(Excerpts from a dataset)
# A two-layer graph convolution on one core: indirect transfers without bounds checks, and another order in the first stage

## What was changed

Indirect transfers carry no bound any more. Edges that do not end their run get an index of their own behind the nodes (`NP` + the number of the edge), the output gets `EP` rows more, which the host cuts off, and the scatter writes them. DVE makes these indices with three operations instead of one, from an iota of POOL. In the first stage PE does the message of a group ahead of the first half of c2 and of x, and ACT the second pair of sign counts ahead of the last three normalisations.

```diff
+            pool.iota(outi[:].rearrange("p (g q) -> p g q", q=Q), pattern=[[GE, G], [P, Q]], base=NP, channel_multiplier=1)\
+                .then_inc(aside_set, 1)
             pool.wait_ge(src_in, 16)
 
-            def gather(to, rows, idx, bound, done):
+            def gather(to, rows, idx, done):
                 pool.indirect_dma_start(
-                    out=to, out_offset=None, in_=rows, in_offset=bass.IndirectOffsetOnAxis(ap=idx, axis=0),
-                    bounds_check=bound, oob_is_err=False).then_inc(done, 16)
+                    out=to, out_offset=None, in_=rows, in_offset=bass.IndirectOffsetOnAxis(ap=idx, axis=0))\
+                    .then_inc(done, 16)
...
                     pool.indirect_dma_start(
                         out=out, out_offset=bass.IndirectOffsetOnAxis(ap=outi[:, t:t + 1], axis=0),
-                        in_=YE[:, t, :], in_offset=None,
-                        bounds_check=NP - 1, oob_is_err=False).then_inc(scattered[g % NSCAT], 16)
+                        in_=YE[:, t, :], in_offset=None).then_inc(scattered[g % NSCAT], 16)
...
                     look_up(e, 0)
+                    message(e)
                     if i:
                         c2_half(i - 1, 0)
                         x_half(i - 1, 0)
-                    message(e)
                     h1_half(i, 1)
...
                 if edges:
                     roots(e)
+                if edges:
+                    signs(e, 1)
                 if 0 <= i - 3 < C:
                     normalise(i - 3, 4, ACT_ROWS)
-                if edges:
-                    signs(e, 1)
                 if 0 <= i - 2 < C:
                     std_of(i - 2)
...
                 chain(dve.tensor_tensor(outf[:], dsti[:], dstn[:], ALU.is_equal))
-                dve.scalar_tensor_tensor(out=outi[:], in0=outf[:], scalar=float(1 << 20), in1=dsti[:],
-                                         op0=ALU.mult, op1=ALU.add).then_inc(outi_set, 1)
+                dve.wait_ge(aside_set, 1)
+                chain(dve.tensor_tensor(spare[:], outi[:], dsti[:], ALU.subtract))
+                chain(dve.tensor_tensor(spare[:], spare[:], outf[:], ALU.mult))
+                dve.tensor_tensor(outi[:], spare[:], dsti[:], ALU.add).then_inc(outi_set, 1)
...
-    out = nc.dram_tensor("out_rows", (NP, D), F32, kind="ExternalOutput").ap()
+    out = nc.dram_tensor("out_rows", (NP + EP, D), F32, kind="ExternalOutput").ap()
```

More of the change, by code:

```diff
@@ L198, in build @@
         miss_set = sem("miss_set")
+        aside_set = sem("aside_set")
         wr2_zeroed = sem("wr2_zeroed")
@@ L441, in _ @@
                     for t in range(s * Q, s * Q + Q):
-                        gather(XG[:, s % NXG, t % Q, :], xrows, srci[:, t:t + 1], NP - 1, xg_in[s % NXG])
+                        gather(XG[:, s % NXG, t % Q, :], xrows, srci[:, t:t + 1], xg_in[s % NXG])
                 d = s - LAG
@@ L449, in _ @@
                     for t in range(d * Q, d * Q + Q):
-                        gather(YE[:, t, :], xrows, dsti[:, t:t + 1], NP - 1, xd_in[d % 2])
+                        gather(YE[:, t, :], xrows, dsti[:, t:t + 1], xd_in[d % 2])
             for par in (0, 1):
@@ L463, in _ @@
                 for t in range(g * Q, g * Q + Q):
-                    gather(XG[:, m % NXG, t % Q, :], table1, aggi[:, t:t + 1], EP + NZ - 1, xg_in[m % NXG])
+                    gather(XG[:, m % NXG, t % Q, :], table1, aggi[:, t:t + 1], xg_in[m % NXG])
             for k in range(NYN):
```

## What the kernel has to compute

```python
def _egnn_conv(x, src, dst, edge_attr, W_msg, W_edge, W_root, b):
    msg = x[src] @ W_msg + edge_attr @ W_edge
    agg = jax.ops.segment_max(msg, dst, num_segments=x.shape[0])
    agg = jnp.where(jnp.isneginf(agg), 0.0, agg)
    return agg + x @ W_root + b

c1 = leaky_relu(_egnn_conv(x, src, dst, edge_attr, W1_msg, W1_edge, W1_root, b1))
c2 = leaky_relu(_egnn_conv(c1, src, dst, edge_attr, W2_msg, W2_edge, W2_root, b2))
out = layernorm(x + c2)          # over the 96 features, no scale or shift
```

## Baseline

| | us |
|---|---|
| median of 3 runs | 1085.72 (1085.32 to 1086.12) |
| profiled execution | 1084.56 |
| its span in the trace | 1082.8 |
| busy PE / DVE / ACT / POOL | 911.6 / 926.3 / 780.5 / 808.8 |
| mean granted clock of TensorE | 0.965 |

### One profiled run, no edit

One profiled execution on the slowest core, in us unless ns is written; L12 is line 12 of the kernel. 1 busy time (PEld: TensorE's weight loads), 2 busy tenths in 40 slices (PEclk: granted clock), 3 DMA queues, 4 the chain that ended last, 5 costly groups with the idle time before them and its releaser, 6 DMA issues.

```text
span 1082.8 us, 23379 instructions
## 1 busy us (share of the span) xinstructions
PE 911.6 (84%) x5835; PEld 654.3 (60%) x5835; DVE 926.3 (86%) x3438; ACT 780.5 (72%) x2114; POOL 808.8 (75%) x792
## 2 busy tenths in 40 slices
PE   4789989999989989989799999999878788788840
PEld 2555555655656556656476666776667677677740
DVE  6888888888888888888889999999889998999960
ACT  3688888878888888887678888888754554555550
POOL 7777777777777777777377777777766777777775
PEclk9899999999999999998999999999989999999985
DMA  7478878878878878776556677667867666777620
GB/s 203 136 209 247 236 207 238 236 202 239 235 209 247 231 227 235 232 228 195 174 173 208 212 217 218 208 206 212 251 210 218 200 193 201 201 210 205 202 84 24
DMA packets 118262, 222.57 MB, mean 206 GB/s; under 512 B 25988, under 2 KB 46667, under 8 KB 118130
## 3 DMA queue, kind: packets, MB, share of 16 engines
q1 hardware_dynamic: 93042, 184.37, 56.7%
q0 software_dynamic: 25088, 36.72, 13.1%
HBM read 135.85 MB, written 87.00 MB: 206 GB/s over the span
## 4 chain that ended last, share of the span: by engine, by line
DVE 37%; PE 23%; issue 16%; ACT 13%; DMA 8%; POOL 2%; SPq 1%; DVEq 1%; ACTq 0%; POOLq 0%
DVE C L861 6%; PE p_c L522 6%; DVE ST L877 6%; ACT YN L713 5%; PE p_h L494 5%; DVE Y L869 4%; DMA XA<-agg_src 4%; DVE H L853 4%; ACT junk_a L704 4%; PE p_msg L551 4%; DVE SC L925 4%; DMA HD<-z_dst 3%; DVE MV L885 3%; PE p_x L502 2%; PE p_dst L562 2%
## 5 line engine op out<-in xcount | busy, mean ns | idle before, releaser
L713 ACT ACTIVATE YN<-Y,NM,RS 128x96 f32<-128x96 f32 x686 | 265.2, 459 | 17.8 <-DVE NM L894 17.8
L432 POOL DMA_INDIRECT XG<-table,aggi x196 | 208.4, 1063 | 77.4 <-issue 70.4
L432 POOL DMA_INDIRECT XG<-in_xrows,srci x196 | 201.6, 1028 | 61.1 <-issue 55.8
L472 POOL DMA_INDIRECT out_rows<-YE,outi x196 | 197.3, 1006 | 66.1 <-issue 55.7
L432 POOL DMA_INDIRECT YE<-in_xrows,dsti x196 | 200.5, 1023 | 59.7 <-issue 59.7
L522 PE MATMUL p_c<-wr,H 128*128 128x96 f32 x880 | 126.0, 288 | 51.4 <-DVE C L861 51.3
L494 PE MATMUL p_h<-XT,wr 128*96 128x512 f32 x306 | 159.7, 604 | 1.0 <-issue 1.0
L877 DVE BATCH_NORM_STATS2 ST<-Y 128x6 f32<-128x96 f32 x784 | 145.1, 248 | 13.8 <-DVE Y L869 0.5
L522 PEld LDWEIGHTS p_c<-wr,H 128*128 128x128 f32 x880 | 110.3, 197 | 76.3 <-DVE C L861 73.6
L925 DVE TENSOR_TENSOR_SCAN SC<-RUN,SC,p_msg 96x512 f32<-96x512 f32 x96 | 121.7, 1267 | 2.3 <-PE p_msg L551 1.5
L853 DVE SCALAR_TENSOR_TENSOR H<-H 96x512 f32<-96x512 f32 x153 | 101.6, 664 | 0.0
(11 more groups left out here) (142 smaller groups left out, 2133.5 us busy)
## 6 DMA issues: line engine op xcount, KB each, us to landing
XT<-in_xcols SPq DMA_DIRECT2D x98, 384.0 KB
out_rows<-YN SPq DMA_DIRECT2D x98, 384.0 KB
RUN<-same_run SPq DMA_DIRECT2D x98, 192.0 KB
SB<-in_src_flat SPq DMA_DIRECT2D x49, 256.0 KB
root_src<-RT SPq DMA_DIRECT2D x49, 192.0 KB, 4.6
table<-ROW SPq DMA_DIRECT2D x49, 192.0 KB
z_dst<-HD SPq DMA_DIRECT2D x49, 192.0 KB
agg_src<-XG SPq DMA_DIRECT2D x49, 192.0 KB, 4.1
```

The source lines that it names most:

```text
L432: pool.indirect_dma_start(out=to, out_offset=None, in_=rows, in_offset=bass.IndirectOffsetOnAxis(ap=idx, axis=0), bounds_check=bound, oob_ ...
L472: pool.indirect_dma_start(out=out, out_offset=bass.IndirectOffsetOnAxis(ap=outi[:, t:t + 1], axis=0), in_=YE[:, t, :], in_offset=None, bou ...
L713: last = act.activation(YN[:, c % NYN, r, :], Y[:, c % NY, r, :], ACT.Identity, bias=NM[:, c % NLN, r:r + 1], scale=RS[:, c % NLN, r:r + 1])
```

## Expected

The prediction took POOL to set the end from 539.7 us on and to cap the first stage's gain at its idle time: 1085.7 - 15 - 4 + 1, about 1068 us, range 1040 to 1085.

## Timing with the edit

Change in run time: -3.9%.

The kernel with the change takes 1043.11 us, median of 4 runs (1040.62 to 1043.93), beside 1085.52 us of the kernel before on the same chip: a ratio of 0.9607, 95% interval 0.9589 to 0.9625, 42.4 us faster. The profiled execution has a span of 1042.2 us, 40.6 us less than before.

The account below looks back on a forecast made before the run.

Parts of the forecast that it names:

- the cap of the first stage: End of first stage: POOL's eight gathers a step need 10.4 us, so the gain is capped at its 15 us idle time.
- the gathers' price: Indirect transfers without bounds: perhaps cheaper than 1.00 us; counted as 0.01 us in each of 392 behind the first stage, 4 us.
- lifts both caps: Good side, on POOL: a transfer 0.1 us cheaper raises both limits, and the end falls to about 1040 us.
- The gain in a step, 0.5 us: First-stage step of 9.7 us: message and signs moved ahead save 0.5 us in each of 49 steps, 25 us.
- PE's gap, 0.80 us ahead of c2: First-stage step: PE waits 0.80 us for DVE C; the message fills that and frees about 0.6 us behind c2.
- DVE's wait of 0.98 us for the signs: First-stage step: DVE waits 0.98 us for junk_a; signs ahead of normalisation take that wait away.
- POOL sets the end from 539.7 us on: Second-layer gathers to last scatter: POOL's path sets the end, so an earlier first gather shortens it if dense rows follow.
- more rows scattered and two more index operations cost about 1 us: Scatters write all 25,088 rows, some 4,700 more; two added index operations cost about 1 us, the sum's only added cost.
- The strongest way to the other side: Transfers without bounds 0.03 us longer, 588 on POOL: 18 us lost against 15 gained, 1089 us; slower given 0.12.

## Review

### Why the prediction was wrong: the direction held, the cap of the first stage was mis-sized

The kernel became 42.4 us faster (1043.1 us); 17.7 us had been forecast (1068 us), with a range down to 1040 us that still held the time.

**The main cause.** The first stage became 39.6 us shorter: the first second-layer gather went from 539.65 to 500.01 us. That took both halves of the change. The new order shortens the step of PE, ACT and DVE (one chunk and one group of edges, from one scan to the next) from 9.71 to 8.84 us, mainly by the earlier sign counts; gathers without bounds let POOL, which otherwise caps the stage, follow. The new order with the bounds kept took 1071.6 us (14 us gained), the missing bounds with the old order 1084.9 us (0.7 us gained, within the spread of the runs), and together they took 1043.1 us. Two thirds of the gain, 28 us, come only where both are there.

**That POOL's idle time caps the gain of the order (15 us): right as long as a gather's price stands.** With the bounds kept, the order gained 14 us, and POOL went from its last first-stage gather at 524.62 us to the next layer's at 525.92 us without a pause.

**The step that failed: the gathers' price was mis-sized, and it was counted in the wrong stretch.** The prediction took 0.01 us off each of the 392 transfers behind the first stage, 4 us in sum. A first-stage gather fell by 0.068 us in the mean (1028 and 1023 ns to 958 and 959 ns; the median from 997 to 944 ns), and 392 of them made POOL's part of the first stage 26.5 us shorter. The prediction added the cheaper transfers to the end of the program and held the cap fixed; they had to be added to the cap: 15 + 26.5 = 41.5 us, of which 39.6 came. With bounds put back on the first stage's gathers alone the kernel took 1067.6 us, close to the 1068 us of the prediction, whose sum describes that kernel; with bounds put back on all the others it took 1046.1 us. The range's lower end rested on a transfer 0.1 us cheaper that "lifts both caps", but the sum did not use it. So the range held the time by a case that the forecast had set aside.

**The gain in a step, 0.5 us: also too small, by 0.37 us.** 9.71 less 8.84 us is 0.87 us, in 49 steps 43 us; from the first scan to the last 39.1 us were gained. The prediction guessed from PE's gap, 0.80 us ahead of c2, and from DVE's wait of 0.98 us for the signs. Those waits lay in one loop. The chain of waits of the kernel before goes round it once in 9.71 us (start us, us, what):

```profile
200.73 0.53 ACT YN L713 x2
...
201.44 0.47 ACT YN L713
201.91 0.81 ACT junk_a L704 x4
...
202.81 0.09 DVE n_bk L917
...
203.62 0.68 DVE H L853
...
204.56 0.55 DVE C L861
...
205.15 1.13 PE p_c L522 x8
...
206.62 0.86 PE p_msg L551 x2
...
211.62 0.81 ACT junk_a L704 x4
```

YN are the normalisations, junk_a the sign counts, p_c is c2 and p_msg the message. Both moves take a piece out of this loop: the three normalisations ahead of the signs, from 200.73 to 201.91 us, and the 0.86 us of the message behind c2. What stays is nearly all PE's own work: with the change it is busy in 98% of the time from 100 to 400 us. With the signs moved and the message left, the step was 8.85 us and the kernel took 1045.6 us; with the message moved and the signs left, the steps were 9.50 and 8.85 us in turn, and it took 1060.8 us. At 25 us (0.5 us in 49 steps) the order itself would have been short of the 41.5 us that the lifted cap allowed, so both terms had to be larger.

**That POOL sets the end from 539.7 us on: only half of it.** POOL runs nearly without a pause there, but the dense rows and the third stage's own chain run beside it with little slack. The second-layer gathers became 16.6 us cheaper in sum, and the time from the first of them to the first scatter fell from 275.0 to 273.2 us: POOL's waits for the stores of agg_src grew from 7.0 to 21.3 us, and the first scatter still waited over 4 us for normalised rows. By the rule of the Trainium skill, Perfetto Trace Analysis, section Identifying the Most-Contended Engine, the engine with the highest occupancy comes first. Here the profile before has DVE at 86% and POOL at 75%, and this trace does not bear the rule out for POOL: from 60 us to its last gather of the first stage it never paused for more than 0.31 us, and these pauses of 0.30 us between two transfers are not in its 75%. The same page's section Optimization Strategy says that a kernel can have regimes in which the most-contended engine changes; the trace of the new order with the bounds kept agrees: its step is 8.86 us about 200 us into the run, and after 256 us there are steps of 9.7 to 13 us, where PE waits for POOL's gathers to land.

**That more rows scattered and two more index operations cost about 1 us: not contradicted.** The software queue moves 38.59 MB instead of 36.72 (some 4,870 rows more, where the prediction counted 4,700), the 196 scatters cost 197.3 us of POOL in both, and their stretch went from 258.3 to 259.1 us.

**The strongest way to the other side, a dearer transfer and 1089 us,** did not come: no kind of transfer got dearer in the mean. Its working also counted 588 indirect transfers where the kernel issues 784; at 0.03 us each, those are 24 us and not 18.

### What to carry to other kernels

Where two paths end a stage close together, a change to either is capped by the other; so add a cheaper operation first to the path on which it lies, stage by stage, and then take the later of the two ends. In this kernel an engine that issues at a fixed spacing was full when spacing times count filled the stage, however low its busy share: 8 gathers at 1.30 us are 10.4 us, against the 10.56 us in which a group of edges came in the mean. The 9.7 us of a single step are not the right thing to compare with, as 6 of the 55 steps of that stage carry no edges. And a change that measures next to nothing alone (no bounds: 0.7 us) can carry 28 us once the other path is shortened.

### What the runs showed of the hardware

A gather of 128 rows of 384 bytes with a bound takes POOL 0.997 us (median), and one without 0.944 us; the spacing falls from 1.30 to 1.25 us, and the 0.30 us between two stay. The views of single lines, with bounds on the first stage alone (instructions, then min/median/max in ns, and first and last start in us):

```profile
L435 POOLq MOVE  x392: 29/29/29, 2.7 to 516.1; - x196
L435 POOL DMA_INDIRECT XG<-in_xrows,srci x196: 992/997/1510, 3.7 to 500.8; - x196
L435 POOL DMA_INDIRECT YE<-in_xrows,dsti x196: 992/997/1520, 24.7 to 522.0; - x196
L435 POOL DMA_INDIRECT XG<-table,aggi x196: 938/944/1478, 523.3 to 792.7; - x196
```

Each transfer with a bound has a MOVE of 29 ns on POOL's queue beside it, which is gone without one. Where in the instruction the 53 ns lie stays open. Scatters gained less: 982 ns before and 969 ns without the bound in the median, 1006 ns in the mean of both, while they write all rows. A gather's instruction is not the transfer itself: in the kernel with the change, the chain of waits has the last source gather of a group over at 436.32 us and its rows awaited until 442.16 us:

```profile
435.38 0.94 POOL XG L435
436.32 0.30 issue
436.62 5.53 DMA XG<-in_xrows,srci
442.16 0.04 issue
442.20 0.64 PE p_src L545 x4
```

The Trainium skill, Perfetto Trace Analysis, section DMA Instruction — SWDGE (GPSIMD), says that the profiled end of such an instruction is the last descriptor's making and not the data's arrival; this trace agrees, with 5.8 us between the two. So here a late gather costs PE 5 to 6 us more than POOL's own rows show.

§ Work to complete:
Starting with the line above that holds "The kernel with the change takes" and stopping with the line that holds "- The gain in", reproduce each line exactly, omitting all other lines.

§ Reply:
The kernel with the change takes 1043.11 us, median of 4 runs (1040.62 to 1043.93), beside 1085.52 us of the kernel before on the same chip: a ratio of 0.9607, 95% interval 0.9589 to 0.9625, 42.4 us faster. The profiled execution has a span of 1042.2 us, 40.6 us less than before.

The account below looks back on a forecast made before the run.

Parts of the forecast that it names:

- the cap of the first stage: End of first stage: POOL's eight gathers a step need 10.4 us, so the gain is capped at its 15 us idle time.
- the gathers' price: Indirect transfers without bounds: perhaps cheaper than 1.00 us; counted as 0.01 us in each of 392 behind the first stage, 4 us.
- lifts both caps: Good side, on POOL: a transfer 0.1 us cheaper raises both limits, and the end falls to about 1040 us.
- The gain in a step, 0.5 us: First-stage step of 9.7 us: message and signs moved ahead save 0.5 us in each of 49 steps, 25 us.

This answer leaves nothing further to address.